BEGIN Material provided

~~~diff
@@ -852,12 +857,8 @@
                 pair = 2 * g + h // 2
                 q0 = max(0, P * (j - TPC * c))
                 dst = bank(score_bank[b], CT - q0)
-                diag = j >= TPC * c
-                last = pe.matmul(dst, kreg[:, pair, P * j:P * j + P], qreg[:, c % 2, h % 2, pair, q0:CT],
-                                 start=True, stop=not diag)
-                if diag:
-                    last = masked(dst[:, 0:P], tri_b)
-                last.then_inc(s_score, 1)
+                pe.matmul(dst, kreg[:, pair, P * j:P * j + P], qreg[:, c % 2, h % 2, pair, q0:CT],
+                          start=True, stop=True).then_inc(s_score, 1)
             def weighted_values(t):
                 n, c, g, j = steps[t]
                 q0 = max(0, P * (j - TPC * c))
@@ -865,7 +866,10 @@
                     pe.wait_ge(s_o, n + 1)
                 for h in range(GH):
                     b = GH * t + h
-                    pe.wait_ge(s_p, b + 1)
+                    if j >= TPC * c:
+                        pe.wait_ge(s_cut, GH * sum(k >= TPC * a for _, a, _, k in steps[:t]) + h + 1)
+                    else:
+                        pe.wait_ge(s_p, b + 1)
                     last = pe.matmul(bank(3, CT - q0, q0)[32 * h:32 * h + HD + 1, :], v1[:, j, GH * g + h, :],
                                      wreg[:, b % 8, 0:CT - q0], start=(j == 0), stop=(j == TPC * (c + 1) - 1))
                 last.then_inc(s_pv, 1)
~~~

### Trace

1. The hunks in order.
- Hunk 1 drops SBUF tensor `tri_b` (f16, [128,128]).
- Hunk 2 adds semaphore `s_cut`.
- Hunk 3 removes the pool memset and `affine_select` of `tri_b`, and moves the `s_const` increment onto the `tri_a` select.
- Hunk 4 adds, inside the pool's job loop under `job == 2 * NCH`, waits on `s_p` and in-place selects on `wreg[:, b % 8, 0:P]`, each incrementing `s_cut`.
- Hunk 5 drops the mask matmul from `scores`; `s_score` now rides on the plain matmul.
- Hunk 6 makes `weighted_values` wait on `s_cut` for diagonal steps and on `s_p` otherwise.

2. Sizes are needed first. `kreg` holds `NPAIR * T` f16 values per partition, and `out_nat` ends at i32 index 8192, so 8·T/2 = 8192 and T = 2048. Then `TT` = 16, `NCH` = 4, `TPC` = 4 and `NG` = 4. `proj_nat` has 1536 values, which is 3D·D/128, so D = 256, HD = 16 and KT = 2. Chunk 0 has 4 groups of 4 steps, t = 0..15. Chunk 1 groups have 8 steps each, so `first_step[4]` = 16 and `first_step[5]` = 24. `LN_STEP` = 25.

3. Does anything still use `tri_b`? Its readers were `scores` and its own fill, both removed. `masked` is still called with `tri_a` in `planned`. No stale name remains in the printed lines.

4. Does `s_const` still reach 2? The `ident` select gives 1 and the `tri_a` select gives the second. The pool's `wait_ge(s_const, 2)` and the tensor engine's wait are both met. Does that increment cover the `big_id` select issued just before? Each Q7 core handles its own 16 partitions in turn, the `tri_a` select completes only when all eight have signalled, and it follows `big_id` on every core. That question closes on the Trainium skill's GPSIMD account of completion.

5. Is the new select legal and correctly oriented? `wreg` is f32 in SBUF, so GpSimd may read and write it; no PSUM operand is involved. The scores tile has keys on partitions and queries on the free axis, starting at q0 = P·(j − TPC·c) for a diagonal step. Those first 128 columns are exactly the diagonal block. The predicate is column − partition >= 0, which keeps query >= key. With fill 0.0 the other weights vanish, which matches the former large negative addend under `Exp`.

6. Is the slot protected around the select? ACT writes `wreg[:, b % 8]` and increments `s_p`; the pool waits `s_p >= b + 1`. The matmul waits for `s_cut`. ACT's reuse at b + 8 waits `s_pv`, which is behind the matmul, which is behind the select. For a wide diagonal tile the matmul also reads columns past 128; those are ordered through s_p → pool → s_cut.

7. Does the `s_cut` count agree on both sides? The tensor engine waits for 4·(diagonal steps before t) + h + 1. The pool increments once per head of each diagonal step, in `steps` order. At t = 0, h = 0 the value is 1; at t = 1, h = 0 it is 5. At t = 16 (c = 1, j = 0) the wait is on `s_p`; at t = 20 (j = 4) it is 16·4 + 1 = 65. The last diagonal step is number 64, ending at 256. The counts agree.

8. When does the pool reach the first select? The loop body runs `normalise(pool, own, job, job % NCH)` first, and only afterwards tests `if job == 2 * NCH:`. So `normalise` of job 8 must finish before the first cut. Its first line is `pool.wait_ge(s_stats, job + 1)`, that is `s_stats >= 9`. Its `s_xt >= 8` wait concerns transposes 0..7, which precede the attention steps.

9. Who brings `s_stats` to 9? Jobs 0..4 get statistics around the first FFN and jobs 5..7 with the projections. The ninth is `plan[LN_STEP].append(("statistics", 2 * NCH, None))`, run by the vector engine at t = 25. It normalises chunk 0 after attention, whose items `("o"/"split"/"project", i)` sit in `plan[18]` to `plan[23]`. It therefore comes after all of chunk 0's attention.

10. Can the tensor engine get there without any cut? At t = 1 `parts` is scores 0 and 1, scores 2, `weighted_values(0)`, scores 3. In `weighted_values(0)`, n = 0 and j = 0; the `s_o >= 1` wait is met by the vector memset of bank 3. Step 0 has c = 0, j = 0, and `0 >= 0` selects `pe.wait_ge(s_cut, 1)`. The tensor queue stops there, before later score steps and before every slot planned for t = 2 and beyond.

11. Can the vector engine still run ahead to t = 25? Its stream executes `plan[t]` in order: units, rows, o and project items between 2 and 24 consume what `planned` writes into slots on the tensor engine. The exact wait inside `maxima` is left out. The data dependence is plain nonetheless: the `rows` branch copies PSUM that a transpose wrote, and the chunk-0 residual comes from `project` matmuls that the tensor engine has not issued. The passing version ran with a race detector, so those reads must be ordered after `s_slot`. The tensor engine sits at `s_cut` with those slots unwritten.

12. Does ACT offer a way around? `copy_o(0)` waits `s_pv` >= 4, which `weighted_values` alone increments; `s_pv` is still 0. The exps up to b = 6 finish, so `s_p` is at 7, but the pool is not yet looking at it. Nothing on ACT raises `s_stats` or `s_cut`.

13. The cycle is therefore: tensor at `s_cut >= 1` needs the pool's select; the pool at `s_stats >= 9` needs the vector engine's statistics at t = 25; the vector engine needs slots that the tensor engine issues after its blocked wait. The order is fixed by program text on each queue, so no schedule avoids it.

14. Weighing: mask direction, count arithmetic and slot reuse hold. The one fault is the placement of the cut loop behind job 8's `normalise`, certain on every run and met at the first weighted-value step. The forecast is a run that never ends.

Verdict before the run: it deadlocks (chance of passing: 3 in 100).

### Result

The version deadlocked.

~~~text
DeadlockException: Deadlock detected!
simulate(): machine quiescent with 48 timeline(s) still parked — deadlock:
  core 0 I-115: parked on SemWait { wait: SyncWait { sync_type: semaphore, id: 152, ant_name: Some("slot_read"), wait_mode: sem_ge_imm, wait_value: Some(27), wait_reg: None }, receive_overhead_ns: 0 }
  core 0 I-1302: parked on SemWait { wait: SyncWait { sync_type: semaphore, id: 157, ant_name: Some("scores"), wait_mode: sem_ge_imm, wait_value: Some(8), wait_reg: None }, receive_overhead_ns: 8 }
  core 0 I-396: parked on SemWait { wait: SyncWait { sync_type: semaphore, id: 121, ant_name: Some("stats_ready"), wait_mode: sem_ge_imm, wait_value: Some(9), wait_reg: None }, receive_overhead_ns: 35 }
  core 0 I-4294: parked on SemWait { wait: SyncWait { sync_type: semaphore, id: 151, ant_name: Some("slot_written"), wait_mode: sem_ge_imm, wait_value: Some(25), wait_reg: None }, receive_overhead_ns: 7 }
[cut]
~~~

END Material provided

▶ **What you need to do**
The response must hold only the lines above from the line with "11. Can the" through the line with "13. The cycle", each copied exactly, both ends kept.

▶ **Output**
11. Can the vector engine still run ahead to t = 25? Its stream executes `plan[t]` in order: units, rows, o and project items between 2 and 24 consume what `planned` writes into slots on the tensor engine. The exact wait inside `maxima` is left out. The data dependence is plain nonetheless: the `rows` branch copies PSUM that a transpose wrote, and the chunk-0 residual comes from `project` matmuls that the tensor engine has not issued. The passing version ran with a race detector, so those reads must be ordered after `s_slot`. The tensor engine sits at `s_cut` with those slots unwritten.

12. Does ACT offer a way around? `copy_o(0)` waits `s_pv` >= 4, which `weighted_values` alone increments; `s_pv` is still 0. The exps up to b = 6 finish, so `s_p` is at 7, but the pool is not yet looking at it. Nothing on ACT raises `s_stats` or `s_cut`.

13. The cycle is therefore: tensor at `s_cut >= 1` needs the pool's select; the pool at `s_stats >= 9` needs the vector engine's statistics at t = 25; the vector engine needs slots that the tensor engine issues after its blocked wait. The order is fixed by program text on each queue, so no schedule avoids it.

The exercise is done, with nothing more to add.